The whole process is emotionally taxing. However, this is your job as a manager to deal with it. If this is your first time going through it, my advice is to keep your personal emotions on the side. Remember that, as a manager, you seek the best for your people. This is true in good and bad times. As your report goes through this painful process, remember you are probably his best and only ally. Act that way and keep his best interest in mind until the end. Remember the “Care Personally”?
Well Rounded All Year Round
Becoming a great manager and people leader is not as simple as applying frameworks and advice from great books such as Radical Candor. Things can get bumpy or play differently than expected. You may have to adapt. Personal and family life can also take a toll on you. At times, you may get overwhelmed or distracted by things at home. Your team members will recognize changes in behaviors, especially negative ones. You will not always be at hundred percent. Kim S. frames it as follows:
Guidance is hard, and there will always be pressure on you not to be Radically Candid. You can’t “fix” yourself once and for all; you have to manage yourself, daily.
Jame Clear, an expert in habit formation and personal productivity, writes a weekly newsletter called 3-2-1 Thursday that I highly recommend. Besides the weekly wisdom delivered to you, James does a great job reminding us of our flaws and accepting them. He rightly calls out the need to focus on the present, what you control, and work every day to get closer to your goals. His philosophy reminds us to stay focused all year round and accept our own imperfections.
So how do you stay well rounded all year round?
Self-awareness is key. Identify your down periods. Be present in the moment and recognize when your guidance and candor is sub-par. Don’t fret about it. Try to correct the behavior right away. If you said something you regret, apologize to your team member, restate what you meant to say and move on.
Being well rounded all year round requires deep listening skills and intellectual honesty. You may leverage your subject matter expertise in an area to guide your crew. However, the environment and facts may change. Imagine a team member coming with an innovative idea to invest in a new field. He argues the market conditions have changed and this justify a pivot. You may have a bias against the proposal, especially one that has no exec support yet. Your guidance may be tainted. Or perhaps you are just a “status quo” guide who does not fare wall with unconventional ideas.

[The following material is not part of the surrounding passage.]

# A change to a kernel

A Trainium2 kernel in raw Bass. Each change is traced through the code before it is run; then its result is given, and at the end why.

John Maynard Keynes, the famous economist, said:
When the facts change, I change my mind.
Keynes’s approach can help you change your opinions or strategies when presented with new information or evidence:
Empirical Evidence: Keynes believed in basing conclusions on observed data. If new data emerges that contradicts previous beliefs, one should be ready to adapt rather than cling to outdated ideas.
Flexibility: Being ideologically rigid can be a detriment. The world changes, and our models and strategies should be malleable enough to change with it.
Intellectual Honesty: To acknowledge that one's previous stance might have been incorrect requires humility and intellectual honesty. Instead of defending an outdated position, it's more productive to adapt to the new reality.
Pragmatism over Ideology: Keynes was known for his pragmatic approach. He wasn't wedded to a single economic ideology. Instead, he believed in applying solutions that worked, even if it meant contradicting his earlier positions.
Some pragmatism and a willingness to modify your views based on new facts will help you be a well rounded guide all year round.
Conclusion
If becoming a manger or excelling at this job is important to you, do yourself a favor, go and read Radical Candor. You will get timeless advice you can apply everyday in your manager’s job.
The book is written for American-style managers and borrows managerial processes from the Tech Industry (1:1, staff meeting, career plan). If you work in a different industry or in a country with a strong culture (e.g. Japan), those advice may not work or represent best managerial practices. Use your own judgement.